More Ubuntu - Nook Colors into Androids

I had just finished spending a couple very frustrating hours attempting to convert the Nook Colors I had bought my kids for Christmas into Android Tablets. I don't care what B&N thinks about their device, my kids are not getting them so that they can be better book readers... the entire point of the platform, from their perspective, is access to games, games, games. By blocking out the Android market from the Nook, B&N are shooting themselves in the foot, because instead of my kids having exposure to the brand (and even occasionally buying a kid's e-book), they will simply have no clue that this is a Barnes and Noble device, because their Nooks will be running Cyanogenmod.

Another example of idiotic policy: if you install Android on your Nook, it will void your warranty. I actually ordered the extended warranty at $49 per device originally, then found out about this, and cancelled that part of the order. Result? B&N losing out on the extra $100. What relationship the software I am running on the device has to do with hardware breakages (which is really what the extended warranty is for), I don't know, but there you have it.

Idiot corporate executives and their moronic decisions aside, there are smart geeks out there with excellent drives to undo said stupidities in everyday life, and of course, the Nook Colors have long been "broken", or "hacked", or "rooted", all meaning the same thing: taken out of their B&N box and made into full-fledged Android tablets.

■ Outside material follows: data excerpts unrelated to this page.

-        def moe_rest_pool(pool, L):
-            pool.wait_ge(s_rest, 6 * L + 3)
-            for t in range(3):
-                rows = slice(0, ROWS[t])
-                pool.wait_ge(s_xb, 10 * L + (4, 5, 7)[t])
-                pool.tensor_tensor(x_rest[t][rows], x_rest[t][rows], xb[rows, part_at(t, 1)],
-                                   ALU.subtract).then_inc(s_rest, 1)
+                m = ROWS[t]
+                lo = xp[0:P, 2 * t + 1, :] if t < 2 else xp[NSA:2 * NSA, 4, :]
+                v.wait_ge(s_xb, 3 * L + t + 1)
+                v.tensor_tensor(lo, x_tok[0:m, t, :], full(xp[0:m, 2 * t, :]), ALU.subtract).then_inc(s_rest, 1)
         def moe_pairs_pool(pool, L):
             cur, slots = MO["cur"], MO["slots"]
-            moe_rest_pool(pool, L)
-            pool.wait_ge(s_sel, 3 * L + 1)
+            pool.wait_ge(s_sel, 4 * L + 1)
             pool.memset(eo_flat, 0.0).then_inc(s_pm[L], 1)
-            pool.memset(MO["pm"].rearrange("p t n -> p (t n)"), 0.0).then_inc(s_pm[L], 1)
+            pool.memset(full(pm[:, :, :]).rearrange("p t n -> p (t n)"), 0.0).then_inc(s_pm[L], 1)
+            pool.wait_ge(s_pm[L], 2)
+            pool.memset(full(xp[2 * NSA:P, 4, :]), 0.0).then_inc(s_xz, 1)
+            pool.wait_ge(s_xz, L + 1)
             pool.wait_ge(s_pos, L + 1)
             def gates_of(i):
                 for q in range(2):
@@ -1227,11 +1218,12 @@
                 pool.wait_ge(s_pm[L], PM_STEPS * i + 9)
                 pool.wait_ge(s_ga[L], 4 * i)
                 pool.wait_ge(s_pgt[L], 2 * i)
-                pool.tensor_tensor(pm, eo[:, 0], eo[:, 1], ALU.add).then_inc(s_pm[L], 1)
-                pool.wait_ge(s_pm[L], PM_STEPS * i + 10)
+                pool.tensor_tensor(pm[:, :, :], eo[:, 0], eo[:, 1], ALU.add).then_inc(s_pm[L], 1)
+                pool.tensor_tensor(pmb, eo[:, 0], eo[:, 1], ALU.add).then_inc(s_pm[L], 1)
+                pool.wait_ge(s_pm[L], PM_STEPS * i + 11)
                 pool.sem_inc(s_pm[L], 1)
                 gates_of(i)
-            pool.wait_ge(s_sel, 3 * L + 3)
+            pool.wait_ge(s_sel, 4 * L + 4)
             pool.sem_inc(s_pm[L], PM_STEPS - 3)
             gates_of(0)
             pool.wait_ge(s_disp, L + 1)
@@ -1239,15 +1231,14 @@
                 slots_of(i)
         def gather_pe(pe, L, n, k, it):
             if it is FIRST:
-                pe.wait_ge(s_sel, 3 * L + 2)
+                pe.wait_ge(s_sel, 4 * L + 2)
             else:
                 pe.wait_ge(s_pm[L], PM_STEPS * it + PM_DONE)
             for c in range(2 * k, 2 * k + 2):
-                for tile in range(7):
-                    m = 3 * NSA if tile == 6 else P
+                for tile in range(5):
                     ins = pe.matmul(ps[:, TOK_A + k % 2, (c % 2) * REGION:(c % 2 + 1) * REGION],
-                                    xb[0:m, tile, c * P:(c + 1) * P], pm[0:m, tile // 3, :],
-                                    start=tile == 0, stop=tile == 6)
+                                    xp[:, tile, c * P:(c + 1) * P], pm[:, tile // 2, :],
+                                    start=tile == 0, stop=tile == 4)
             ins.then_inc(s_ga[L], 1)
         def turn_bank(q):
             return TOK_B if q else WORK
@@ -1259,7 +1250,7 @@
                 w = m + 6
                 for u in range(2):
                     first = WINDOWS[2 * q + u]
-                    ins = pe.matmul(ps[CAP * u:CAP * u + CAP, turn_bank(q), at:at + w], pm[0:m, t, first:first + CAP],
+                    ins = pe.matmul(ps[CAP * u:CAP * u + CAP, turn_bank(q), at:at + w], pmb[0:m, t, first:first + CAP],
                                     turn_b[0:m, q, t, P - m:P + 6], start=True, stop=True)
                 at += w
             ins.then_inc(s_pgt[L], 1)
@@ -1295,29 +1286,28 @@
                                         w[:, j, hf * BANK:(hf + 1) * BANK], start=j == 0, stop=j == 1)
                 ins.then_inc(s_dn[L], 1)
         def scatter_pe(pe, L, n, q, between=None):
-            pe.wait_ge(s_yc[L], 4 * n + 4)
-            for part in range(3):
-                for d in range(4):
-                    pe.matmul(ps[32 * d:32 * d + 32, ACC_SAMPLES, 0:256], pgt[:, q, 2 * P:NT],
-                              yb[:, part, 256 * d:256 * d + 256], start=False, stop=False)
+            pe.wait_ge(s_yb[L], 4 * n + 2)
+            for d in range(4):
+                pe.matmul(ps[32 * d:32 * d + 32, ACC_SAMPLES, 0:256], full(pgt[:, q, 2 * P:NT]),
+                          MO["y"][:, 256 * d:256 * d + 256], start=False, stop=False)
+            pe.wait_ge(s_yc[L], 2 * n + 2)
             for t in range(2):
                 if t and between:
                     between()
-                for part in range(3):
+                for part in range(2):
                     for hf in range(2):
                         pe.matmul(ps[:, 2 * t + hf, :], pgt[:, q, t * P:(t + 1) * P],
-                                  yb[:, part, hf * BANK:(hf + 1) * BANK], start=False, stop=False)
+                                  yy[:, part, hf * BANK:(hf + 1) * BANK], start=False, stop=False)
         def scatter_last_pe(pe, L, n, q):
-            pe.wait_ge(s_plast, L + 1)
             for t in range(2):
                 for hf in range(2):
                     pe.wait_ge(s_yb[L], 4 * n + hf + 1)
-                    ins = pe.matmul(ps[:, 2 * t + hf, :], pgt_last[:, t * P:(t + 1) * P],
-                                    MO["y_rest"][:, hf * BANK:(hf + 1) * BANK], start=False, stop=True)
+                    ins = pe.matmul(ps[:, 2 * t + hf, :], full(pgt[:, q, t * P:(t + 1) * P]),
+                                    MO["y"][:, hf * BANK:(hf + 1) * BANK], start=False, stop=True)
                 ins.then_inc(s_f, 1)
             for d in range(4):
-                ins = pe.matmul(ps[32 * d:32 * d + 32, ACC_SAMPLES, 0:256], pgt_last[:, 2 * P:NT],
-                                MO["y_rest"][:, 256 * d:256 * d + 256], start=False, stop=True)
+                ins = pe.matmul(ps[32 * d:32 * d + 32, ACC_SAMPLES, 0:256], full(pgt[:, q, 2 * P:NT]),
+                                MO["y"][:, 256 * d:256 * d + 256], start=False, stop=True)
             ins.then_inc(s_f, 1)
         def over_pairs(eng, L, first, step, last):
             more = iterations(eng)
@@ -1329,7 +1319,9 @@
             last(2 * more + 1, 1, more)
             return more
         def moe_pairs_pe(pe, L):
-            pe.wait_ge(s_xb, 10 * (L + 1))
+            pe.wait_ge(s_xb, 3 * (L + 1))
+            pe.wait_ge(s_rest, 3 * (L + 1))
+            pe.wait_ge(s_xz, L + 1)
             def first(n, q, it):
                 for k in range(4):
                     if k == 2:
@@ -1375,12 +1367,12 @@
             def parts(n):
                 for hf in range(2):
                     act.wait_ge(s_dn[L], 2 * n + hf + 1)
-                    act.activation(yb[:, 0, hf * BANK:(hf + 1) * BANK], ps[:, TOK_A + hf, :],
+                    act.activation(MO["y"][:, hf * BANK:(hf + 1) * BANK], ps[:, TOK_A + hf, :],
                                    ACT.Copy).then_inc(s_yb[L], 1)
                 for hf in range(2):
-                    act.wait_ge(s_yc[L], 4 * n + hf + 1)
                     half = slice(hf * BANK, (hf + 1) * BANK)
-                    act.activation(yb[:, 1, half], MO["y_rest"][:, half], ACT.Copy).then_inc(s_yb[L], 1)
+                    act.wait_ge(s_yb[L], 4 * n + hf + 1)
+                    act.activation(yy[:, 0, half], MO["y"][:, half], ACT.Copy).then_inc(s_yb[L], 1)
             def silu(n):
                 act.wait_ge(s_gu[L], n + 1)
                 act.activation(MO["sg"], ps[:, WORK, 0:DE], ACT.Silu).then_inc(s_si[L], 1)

The best known of these is Cyanogenmod, which is pretty nifty, well-tested, and stable. That's what I chose. And that's when I ran into trouble, because of one of life's great truisms:

Geeks write shitty instructions.

You can click here for the nicely detailed explanation of how to install this on your Book. I will, in fact, not repeat most of it here. Instead, my goal is solve the one problem that I, and many many others, run into when trying to do this, and which breaks the entire process right at the start:

The Nook will not boot onto the SD card.

And let me tell you, it's a stumper. Go ahead, follow the instructions, and see what happens. In fact, I urge you to find and follow instructions on many others sites, all revolving around a very similar process. You will find that nobody seems to think that an issue might arise with creating the SD card in the first place. It's a given. An assumption. Something too stupid to discuss.

Well, like previous posts in this sort-of series, as a public service to dumb users anywhere, me chief amongst then, here is the missing piece from all those instructions.

So you bought your card, downloaded Clockworkmod, burned it to the SD card, stuck it in the Nook... and it boots normally. Annoying, isn't it? so you try it again, then look for other posts around this issue, blame the hardware, run to the store to get a different reader or SD card or both, and swear the whole way.

But see, just like other things that are too stupid to discuss, this one is, too. The problem is so simple, that most geeks don't even see it as a problem. Here it is:

To create a properly booting SD card, you need to write the image to the master boot record, rather than the (data) partition (more or less, anyway).

So what does this mean, in practice?

When you get your SD card, I strongly recommend that after you stick it in the slot, you run the following command: palimpsest.

This will bring up a cute little GUI, with your drive in there somewhere.

Click on the drive on the left side, and you will see something interesting: it will have not one, but TWO records on the right. The top one is the "device" record, the bottom the "partition" record.

Now format the device, not the partition. It won't give you a typical file system choice, but rather ask if you want to format the master boot record. Nod stupidly. Say yes. Then remember that the computer needs you to click on something to confirm.

Go out of Palimpsest, and only then, run the "dd" command as listed in the original instructions. But you have to use the DEVICE as the target, not the partition.

What this means is that you need "/dev/sdd" instead of "/dev/sdd1" (in the case where /dev/sdd is the SD-card). Where can you find this info? again in palimpsest. Just make sure you use the device name at the top record on the right (for the device) and not the bottom (for the partition).

That's it. Your SD card is now truly ready to go. Continue the normal part (copying the files and booting the Nook with the SD card) and it will be a breeze from there. Good luck.